Ancient, sweltering and majestic, Damascus has been a hub of the Arabic world for over four thousand years. Today, it is at war.

From the centre of Syria’s historic capital, sounds of mortar fire can be heard. Armoured vehicles rumble through the streets. Rebels fire volleys from the alleyways, while sympathetic residents pile roadblocks to halt the army’s advance.

This is by far the fiercest fighting that Damascus has witnessed since the Syrian Uprising began. And the violence spreads far beyond the capital. This is no longer a rebellion, the Red Cross has declared. It is officially a civil war.

Scanning recent news, it is tempting to think that the Syrian story has progressed little: more fruitless talks, more massacres, more suffering. Yet each month, the rebels become more organised and better armed. The conflict is becoming entrenched: no clear victory is in sight for Assad, and a willingly negotiated settlement is a distant hope.

What then is the next chapter in Syria’s uprising? There are several possibilities.

The first is a long and destructive civil war fought along ethnic and religious lines. The original aims of the uprising forgotten, ordinary Syrians watch helplessly as militia leaders fight endlessly for control of the country.

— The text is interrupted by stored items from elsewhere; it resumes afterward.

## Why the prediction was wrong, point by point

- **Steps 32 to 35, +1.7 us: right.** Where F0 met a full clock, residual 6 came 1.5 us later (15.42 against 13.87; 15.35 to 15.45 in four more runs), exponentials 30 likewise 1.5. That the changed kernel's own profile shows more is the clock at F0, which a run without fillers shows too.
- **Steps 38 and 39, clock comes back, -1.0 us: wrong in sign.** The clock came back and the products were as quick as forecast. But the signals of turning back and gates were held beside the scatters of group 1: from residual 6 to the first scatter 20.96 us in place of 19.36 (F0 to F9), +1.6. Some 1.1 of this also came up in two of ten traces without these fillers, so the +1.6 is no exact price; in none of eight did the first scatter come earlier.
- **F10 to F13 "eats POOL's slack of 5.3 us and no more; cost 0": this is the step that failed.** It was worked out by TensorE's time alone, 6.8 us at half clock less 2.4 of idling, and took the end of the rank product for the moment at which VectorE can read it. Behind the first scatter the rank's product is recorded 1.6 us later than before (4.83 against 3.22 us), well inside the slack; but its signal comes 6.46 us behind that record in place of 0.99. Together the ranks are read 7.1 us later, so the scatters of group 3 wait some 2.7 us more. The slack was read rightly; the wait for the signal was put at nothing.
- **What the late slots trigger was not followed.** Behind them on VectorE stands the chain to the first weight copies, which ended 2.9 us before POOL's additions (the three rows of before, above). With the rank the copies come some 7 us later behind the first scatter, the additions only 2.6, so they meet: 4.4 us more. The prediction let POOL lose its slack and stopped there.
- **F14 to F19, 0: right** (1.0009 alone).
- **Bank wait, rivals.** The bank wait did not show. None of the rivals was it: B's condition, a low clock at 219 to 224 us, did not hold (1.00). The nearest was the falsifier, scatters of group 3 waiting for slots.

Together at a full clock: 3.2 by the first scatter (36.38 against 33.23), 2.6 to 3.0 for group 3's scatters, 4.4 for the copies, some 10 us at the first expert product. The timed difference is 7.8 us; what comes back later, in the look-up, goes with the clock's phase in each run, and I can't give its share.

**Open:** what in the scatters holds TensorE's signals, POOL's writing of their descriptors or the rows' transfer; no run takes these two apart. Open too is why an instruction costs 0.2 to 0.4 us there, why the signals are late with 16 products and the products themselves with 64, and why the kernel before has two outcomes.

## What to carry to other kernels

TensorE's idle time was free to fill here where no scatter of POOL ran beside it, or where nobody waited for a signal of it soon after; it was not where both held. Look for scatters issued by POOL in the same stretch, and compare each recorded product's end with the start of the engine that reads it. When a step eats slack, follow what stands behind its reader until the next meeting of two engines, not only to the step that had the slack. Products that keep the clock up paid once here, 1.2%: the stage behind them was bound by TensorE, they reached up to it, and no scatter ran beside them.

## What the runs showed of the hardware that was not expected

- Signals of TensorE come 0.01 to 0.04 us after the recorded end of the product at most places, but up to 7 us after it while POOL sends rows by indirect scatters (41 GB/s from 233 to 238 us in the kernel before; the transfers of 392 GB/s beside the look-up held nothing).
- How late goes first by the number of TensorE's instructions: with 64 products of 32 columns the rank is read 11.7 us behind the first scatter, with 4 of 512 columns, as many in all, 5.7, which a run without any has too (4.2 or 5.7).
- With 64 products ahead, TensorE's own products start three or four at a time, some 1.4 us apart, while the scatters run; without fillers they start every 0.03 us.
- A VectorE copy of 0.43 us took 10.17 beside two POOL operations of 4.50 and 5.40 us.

If such a conflict can be decisively won, power will fall to the generals of the winning faction. And from this arises a second scenario, in which Syria’s fate rests with victorious generals. The country’s future is in military hands.

What both of these narratives lack is international involvement. But foreign powers are already active in Syria: Saudi Arabia, Qatar and Turkey are arming the rebels, while much of Assad’s weaponry comes from Russia. China, too, opposes the rebels; the West supports them. If major powers became more heavily involved, Syria could become the battleground for a long ‘proxy war’: one side backed by Russia and China, the other by the USA.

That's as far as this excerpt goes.